Sgomento, lacrime,lotta e grinta. C’è tutto questo nella conferenza stampa di Sinisa Mihajlovic, che annuncia al mondo intero di essere malato, di avere la leucemia e di essere pronto a combatterla.
LA RABBIA CHE DIVENTA UN’ARMA
Non ci stupisce Sinisa, che ha fatto della tenacia il suo marchio di fabbrica, in una carriera che lo ha visto anche vestire il nerazzurro, prima da giocatore che da allenatore in seconda, nell’Inter targata Mancini. Il serbo è un uomo temprato da mille battaglie,e per una volta non ci si riferisce solo a quelle sportive: ha vissuto lo scontro in Jugoslavia figlio di tanti nazionalismi e divisioni all’interno di un mondo, tenuto insieme con la forza e la repressione del generale Tito. Una realtà complessa, pesante, che all’alba del nuovo millennio si è disgregata ed è incappata in una guerra sanguinosissima e fratricida, impressa ancora vivamente nella memoria di chi l’ha vissuta sulla propria pelle.
E Miha è uno di questi. Campione d’Europa con la Stella Rossa nel 1991, si impone anche nel nostro paese, con la maglia della Samp prima e della Lazio poi. Celebri sono le sue punizioni, vere e proprie pennellate che trafiggono portieri a ripetizione, opere d’arte sempre all’incrocio dei pali. Famose come lo è la sua determinazione, come quel numero 11, così inusuale per un difensore.
VINCENTE DENTRO, DA SEMPRE
Vince tanto Sinisa, vince anche nella sua esperienza in nerazzurro (alzi la mano chi non ricorda Adriano e Mihajlovic contendersi una punizione a colpi di “pari e dispari”), sia da calciatore che da allenatore in seconda, luogotenente di quel Mancini suo compagno di squadra nell’esperienza capitolina e genovese.

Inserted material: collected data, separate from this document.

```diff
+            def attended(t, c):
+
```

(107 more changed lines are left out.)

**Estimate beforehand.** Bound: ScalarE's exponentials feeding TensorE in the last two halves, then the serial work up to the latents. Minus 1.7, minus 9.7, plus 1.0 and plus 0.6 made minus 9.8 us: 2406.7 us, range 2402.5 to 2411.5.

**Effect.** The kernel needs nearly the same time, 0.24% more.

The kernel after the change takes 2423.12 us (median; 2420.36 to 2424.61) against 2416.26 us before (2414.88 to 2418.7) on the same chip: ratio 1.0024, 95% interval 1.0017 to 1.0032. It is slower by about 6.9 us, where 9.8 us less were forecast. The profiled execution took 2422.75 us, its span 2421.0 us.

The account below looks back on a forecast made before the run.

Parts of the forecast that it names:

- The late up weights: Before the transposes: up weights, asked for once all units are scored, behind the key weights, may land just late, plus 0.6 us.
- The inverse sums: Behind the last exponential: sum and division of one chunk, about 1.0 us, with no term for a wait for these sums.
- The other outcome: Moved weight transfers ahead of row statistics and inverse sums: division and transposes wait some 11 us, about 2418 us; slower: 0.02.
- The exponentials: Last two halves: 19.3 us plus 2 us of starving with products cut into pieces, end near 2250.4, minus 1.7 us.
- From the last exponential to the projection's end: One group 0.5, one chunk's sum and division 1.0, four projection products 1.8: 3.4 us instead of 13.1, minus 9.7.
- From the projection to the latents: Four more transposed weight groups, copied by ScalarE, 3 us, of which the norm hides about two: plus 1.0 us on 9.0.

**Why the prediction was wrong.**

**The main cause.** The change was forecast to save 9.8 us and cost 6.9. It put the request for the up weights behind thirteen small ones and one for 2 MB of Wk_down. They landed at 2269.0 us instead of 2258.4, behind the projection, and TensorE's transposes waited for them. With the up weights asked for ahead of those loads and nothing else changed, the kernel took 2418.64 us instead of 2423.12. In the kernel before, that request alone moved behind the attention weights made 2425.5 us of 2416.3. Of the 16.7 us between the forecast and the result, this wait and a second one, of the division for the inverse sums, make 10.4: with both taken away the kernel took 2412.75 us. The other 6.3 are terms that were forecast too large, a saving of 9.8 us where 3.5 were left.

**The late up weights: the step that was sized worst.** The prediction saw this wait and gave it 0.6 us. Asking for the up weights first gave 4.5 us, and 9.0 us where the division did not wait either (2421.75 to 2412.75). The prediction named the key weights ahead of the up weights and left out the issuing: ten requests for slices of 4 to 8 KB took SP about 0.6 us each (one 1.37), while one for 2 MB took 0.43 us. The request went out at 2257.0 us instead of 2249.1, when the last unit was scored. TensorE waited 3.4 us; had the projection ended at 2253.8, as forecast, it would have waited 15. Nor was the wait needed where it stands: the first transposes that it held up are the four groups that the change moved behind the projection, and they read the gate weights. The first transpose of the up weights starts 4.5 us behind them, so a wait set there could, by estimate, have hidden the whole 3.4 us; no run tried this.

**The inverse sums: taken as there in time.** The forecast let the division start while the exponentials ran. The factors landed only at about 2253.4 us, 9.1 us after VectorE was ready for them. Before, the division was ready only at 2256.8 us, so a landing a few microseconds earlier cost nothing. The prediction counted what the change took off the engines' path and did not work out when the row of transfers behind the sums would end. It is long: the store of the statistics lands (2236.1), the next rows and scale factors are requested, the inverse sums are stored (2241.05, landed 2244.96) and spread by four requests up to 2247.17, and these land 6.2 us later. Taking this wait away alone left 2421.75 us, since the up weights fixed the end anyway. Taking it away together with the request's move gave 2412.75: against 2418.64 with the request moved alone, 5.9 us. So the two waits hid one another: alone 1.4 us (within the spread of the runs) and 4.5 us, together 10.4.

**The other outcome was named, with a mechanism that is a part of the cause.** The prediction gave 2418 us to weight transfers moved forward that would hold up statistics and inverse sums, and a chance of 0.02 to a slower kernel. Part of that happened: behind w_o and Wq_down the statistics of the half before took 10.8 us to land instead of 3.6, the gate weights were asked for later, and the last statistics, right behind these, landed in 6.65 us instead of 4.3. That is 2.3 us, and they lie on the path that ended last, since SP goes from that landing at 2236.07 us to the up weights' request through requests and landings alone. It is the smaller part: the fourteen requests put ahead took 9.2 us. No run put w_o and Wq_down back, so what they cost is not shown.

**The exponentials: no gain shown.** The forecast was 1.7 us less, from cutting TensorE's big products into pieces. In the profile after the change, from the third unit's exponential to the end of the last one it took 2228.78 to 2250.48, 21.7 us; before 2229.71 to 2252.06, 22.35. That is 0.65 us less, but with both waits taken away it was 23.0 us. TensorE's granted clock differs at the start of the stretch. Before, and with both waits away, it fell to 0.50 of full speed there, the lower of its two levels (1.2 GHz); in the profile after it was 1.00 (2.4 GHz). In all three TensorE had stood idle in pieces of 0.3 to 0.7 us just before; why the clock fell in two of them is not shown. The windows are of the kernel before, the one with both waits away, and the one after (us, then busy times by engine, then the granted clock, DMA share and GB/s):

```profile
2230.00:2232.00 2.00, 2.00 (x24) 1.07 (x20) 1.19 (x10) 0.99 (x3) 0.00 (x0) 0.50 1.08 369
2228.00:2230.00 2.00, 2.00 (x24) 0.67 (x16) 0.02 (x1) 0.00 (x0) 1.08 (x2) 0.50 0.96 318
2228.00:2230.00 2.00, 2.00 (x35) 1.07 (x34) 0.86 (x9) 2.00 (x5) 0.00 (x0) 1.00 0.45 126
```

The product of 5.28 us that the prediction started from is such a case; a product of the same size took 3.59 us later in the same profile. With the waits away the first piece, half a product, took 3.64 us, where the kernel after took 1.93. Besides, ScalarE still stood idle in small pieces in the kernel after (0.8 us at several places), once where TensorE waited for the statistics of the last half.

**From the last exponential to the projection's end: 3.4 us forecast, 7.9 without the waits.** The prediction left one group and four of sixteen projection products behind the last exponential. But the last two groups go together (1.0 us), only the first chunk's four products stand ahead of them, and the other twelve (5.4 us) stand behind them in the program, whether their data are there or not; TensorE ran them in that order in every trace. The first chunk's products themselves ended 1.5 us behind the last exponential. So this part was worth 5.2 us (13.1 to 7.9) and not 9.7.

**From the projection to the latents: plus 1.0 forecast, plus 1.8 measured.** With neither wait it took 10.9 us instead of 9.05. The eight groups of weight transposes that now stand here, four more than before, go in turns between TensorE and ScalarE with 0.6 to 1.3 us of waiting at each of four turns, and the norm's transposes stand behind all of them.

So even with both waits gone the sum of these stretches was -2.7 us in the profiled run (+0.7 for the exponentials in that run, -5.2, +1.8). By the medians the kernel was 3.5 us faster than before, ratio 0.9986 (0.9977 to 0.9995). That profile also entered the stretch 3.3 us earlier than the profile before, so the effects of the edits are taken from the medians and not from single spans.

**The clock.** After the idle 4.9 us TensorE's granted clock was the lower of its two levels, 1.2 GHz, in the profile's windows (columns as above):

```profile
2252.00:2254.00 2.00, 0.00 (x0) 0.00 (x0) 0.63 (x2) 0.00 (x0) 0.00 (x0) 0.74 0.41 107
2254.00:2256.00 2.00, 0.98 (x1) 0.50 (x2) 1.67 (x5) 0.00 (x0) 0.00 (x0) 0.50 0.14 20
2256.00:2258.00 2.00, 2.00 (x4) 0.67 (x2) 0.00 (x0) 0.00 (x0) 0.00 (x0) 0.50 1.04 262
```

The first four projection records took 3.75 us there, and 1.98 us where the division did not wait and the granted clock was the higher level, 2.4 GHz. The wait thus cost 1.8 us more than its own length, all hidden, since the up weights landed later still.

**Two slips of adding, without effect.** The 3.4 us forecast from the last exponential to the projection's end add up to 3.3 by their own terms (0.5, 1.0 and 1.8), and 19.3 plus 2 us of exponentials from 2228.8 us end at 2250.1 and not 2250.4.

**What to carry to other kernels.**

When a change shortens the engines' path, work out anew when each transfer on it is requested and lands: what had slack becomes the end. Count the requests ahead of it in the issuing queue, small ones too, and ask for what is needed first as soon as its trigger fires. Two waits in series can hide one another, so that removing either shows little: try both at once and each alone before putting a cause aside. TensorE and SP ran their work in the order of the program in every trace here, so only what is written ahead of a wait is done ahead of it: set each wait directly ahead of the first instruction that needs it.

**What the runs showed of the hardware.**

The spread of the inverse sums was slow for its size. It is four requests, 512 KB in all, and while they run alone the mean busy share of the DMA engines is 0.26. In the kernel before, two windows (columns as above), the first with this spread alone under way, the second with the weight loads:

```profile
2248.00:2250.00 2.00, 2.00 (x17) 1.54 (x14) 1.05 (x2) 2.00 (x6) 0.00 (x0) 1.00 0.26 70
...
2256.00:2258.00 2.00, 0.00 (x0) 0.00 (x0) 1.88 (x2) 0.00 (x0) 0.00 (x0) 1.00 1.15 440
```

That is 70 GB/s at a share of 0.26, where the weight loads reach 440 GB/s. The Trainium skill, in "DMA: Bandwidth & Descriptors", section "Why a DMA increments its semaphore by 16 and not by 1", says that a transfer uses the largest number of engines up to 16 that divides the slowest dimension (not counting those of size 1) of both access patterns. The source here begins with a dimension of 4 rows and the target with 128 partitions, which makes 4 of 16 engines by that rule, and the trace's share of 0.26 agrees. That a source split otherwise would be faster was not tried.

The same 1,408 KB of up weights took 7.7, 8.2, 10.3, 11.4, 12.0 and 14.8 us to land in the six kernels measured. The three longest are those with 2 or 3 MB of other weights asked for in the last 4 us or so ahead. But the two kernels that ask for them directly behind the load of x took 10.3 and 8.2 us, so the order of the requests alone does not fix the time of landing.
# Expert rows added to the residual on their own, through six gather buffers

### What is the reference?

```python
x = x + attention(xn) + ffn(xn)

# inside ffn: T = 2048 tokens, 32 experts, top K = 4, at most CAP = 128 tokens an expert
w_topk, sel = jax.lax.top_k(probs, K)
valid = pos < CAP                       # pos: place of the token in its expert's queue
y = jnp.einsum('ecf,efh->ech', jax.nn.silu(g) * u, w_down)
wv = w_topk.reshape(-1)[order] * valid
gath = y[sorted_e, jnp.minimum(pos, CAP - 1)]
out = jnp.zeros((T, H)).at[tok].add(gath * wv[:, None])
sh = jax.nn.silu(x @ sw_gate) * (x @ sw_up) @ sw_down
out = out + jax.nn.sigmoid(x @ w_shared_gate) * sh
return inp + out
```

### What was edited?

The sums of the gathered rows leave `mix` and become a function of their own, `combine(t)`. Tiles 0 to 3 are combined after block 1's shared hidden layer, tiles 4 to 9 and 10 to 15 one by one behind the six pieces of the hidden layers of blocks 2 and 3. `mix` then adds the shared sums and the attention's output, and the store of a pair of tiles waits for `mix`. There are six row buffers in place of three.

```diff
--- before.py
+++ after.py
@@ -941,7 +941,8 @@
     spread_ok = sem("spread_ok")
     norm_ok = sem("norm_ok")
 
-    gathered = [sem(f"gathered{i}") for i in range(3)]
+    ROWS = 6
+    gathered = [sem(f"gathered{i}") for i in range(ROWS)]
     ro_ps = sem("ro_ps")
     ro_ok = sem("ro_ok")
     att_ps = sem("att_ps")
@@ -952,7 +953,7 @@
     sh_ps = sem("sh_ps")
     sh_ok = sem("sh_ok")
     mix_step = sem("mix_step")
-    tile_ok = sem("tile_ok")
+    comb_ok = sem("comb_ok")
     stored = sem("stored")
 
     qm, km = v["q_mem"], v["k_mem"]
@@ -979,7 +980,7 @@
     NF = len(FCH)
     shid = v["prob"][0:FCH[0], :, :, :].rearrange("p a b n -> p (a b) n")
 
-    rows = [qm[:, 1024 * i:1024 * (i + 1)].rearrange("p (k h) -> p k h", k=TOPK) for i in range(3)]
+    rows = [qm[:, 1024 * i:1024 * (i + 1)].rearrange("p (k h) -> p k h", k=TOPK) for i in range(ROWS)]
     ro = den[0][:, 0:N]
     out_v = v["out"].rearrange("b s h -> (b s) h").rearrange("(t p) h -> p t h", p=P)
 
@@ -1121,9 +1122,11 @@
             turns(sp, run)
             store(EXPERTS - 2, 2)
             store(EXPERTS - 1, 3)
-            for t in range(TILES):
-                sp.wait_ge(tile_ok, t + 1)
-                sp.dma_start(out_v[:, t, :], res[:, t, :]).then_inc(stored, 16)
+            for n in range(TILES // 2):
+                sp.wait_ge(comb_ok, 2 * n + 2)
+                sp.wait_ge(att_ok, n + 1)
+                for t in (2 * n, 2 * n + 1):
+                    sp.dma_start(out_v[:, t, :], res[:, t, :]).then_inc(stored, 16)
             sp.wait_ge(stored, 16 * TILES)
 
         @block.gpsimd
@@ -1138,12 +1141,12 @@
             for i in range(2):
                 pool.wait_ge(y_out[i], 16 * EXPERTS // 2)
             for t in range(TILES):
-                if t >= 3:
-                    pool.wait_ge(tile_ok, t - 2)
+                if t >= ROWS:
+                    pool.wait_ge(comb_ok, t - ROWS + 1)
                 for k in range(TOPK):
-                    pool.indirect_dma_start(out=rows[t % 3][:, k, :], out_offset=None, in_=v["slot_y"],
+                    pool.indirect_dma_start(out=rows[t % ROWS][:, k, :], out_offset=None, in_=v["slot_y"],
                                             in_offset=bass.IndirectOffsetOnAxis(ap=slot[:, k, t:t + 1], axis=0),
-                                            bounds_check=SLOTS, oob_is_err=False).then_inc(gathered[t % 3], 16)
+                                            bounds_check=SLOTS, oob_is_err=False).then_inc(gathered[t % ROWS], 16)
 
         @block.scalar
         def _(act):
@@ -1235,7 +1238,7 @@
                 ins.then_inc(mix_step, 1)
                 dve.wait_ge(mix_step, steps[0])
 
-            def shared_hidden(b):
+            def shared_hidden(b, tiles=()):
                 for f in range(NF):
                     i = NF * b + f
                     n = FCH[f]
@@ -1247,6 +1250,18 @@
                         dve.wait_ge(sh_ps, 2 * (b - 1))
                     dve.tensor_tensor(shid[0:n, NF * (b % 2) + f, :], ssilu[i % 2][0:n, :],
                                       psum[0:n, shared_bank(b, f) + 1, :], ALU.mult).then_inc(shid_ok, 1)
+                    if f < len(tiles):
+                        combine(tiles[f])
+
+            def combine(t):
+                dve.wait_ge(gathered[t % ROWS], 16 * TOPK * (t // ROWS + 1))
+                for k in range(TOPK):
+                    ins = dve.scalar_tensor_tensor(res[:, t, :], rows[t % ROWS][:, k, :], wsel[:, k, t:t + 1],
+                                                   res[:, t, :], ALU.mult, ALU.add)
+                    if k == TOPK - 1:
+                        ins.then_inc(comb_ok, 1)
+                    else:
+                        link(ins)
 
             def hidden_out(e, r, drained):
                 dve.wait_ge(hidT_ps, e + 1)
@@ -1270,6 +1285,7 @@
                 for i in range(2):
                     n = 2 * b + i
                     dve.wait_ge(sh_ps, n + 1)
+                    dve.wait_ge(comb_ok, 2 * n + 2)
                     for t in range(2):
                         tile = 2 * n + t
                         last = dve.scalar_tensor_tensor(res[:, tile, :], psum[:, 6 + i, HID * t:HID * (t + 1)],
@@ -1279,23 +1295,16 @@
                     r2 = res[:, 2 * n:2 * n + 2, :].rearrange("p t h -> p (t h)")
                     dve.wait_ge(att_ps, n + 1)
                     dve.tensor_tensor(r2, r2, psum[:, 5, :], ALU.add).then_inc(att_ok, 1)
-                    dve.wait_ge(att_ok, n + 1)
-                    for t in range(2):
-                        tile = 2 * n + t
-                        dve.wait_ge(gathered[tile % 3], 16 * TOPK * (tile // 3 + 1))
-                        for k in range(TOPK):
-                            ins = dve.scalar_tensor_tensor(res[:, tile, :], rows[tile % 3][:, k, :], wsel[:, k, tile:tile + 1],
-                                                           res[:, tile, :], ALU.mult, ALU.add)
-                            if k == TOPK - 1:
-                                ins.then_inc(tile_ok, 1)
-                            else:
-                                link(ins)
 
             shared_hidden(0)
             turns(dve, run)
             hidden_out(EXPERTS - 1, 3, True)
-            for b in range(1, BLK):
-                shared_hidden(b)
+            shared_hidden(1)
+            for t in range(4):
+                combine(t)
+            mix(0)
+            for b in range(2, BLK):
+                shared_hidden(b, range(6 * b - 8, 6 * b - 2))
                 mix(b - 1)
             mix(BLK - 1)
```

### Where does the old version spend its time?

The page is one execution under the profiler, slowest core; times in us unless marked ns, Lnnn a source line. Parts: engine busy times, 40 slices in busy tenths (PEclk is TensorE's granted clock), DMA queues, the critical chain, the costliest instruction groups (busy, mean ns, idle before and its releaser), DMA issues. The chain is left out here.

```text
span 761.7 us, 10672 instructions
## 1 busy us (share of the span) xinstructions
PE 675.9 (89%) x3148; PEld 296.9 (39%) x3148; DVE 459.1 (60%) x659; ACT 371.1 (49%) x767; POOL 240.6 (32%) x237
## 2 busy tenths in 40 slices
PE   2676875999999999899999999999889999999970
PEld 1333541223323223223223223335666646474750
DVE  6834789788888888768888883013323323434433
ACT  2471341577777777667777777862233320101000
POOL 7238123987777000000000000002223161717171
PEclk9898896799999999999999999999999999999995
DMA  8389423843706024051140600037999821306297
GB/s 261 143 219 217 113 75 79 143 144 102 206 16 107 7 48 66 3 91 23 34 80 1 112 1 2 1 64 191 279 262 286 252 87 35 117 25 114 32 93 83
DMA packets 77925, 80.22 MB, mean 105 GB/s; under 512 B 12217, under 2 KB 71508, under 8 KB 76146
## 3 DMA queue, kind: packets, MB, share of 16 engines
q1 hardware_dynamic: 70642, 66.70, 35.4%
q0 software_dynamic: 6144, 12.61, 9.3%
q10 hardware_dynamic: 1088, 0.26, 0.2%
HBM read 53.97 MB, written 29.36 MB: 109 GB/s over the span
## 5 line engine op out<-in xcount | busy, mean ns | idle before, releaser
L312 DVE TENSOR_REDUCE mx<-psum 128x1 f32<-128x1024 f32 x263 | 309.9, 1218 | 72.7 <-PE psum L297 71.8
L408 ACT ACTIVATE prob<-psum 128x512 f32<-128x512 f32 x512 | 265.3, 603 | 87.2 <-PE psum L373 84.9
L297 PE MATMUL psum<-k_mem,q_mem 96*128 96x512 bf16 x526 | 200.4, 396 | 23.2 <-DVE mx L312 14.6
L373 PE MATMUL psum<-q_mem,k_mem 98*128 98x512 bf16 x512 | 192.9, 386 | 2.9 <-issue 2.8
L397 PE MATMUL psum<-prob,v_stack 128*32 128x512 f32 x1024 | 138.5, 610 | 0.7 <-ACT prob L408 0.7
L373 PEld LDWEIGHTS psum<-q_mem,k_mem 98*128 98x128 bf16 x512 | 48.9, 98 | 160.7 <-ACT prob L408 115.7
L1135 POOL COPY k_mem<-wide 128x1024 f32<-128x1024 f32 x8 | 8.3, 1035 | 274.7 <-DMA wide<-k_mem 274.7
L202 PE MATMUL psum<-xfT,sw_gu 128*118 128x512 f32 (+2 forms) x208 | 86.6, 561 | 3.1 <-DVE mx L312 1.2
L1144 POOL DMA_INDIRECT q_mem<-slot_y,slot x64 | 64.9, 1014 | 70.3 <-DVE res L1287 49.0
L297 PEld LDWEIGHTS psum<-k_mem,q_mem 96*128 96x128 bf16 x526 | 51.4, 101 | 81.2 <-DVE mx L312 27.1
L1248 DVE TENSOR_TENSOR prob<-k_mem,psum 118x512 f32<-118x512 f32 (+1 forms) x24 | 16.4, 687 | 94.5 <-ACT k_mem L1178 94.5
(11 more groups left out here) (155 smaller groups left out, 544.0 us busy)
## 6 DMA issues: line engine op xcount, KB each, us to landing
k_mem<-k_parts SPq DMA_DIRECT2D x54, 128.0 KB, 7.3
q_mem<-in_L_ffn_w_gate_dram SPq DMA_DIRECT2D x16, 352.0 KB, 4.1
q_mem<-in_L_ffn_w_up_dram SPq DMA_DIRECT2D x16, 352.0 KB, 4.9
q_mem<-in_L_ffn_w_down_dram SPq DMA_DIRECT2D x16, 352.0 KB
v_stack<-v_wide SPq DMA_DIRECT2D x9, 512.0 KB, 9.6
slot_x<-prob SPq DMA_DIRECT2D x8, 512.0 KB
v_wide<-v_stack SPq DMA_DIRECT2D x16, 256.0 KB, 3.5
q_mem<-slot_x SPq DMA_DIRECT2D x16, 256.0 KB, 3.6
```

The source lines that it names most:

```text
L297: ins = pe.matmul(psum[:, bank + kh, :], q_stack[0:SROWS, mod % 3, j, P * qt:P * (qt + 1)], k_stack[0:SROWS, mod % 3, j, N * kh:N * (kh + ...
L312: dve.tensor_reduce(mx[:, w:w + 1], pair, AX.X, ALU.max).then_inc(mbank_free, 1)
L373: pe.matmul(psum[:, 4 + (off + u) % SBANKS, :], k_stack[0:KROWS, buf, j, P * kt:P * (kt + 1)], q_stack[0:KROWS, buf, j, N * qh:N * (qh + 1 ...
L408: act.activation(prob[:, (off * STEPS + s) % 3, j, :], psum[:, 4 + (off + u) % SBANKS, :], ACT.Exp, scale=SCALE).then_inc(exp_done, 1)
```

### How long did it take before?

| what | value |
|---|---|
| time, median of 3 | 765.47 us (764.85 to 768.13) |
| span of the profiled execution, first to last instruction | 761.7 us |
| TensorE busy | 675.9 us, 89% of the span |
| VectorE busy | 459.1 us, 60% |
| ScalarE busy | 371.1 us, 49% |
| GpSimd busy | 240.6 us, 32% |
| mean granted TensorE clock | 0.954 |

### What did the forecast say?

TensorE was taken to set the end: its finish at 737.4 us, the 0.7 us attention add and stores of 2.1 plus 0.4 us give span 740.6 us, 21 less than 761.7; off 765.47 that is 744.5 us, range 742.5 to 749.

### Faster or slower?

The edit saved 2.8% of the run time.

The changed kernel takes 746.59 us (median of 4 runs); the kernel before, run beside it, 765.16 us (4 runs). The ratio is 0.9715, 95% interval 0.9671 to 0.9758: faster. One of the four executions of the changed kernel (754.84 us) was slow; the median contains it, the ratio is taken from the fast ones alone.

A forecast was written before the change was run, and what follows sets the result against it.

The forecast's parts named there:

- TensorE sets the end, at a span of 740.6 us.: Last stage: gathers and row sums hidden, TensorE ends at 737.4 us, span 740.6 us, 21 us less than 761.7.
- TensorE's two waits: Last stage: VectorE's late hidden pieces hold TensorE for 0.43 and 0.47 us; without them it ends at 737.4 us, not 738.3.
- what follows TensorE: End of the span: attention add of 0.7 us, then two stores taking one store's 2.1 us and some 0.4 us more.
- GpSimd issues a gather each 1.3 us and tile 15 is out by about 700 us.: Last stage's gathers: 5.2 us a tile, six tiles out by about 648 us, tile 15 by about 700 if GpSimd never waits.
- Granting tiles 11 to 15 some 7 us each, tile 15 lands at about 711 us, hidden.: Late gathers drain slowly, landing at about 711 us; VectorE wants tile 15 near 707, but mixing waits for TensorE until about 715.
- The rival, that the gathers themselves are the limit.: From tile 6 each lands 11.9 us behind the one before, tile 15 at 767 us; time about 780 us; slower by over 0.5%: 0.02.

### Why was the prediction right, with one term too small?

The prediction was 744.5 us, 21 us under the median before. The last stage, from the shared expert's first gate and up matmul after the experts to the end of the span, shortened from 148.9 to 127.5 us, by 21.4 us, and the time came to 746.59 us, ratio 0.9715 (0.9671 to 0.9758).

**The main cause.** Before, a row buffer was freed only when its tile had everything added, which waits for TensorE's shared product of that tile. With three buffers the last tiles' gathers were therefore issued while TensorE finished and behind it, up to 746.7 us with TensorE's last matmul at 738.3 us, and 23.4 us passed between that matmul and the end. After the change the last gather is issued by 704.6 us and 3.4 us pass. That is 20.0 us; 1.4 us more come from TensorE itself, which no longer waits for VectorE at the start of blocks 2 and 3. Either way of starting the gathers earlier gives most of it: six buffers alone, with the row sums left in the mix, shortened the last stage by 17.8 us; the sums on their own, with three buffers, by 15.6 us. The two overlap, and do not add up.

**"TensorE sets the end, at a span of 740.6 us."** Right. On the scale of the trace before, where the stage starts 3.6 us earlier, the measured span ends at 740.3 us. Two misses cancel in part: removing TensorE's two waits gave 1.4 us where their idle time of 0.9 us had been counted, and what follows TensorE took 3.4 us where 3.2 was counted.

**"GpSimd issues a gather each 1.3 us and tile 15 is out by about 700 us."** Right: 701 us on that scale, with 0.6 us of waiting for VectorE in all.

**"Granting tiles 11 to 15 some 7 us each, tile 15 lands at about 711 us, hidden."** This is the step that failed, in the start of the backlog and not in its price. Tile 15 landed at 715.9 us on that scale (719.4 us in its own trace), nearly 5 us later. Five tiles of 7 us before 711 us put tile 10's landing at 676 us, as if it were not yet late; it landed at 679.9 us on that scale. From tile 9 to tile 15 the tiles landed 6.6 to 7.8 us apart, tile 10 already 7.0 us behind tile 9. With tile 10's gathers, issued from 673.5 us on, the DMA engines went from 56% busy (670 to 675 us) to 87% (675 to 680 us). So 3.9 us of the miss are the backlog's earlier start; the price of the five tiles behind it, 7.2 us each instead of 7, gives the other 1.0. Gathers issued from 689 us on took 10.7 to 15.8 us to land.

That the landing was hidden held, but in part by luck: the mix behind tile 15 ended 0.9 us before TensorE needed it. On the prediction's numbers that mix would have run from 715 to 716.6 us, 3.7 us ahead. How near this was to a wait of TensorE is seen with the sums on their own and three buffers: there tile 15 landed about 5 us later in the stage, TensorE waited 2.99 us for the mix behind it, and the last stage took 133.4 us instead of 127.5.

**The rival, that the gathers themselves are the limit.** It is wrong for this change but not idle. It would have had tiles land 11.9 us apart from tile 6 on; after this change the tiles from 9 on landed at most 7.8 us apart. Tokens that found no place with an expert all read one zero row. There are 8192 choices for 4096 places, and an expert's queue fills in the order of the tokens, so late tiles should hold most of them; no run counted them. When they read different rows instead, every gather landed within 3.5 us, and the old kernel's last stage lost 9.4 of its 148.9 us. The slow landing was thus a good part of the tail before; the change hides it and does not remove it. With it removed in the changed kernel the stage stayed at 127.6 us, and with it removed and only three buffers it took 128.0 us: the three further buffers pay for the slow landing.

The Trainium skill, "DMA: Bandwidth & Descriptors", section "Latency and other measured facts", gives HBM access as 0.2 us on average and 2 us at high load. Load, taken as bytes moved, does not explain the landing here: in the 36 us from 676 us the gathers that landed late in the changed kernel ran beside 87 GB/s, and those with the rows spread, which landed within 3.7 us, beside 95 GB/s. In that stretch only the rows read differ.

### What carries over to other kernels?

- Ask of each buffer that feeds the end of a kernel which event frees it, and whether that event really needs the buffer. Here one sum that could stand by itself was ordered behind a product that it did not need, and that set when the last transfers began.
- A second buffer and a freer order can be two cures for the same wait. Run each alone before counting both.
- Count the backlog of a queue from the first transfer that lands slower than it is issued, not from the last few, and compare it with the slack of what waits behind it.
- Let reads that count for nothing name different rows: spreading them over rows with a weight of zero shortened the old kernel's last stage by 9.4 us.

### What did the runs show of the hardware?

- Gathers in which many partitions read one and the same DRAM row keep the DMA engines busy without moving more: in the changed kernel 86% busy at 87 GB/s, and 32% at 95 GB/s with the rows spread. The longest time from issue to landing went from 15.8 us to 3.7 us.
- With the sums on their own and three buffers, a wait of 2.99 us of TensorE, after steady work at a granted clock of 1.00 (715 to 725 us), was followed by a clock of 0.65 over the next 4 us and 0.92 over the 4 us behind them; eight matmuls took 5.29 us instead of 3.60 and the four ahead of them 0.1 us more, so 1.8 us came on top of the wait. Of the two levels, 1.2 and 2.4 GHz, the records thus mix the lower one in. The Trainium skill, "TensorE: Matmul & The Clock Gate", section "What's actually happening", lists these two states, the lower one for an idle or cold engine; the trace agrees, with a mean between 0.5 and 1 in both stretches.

Sono le vittorie che danno il via alla rinascita nerazzurra e che porteranno l’Inter sul tetto del mondo: tutto nasce da lì, da quell’Inter di Miha, di Zanetti, di Cambiasso, un’Inter fatta di uomini, uomini veri.
L’esperienza da allenatore lo porta a girare tanto, dal Bologna al Catania, alla Fiorentina, alla Samp, con un breve intermezzo alla guida della nazionale serba. Poi la parentesi al Milan, e quindi il Torino, per poi approdare di nuovo al Bologna: l’esordio proprio contro l’Inter, nella scorsa stagione, e una vittoria a San Siro che fa iniziare ai felsinei un percorso da grande e che permette loro di arrivare ad una comoda salvezza. All’alba della nuova stagione la notizia shock: Miha sta male, si deve fermare. La notizia sconvolge, lascia di sasso un mondo dove il serbo è da anni un punto di riferimento, un uomo forte, un’icona, una star.
A PETTO IN FUORI E TESTA ALTA, SENZA PAURA
L’affetto e i messaggi di cordoglio non mancano, anzi lui si dice rinfrancato da una manifestazione di affetto così grande. Capitan Zanetti, dal suo profilo Instagram, ha espresso la sua vicinanza; tantissimi esponenti del mondo calcistico, da Totti a Montella, da Mancini a Oddo, decine di colleghi hanno testimoniato la loro vicinanza in un momento che potrebbe mettere al tappeto tanti. Ma non uno come lui. Piange è vero, ma le sue non sono lacrime di paura, dice, perché lui vuole affrontare la malattia di petto, anzi, a petto in fuori, come ha sempre affrontato tutto, e, come sempre, vincere.
Il coraggio del serbo e la sua fierezza, si vedono anche in un momento del genere. Piange per le persone care, per una sofferenza inaspettata e sconosciuta. Ma è proprio per quelle persone che vuole lottare, ed è proprio quella sofferenza che vuole sconfiggere nell’unico modo che conosce, e cioè lottando. Da allenatore sbraita, lotta, vuole il massimo perché dà il massimo. Farà lo stesso in questa lotta, la più difficile certo, ma se la si affronta con lo spirito di Sinisa è già un bel passo in avanti verso la guarigione.
Il Bologna, nella persona del coordinatore dell’area tecnica Sabatini, è stato vicino al mister nella conferenza stampa e ha promesso di rispettare il legame che lo lega a Mihajlovic. La panchina del Bologna rimane sua, i rossoblu rimangono i suoi ragazzi, e tutto il Dall’Ara e il pubblico italiano non vedono l’ora che torni su quella panchina, torni nella mischia, nelle lotte semiserie del calcio dopo aver sconfitto, a petto in fuori, un male silenzioso e subdolo. Forza Sinisa, calcia ancora oltre la barriera, fai gonfiare la rete. E ad esultare non saranno solo i tuoi tifosi, ma tutti gli sportivi.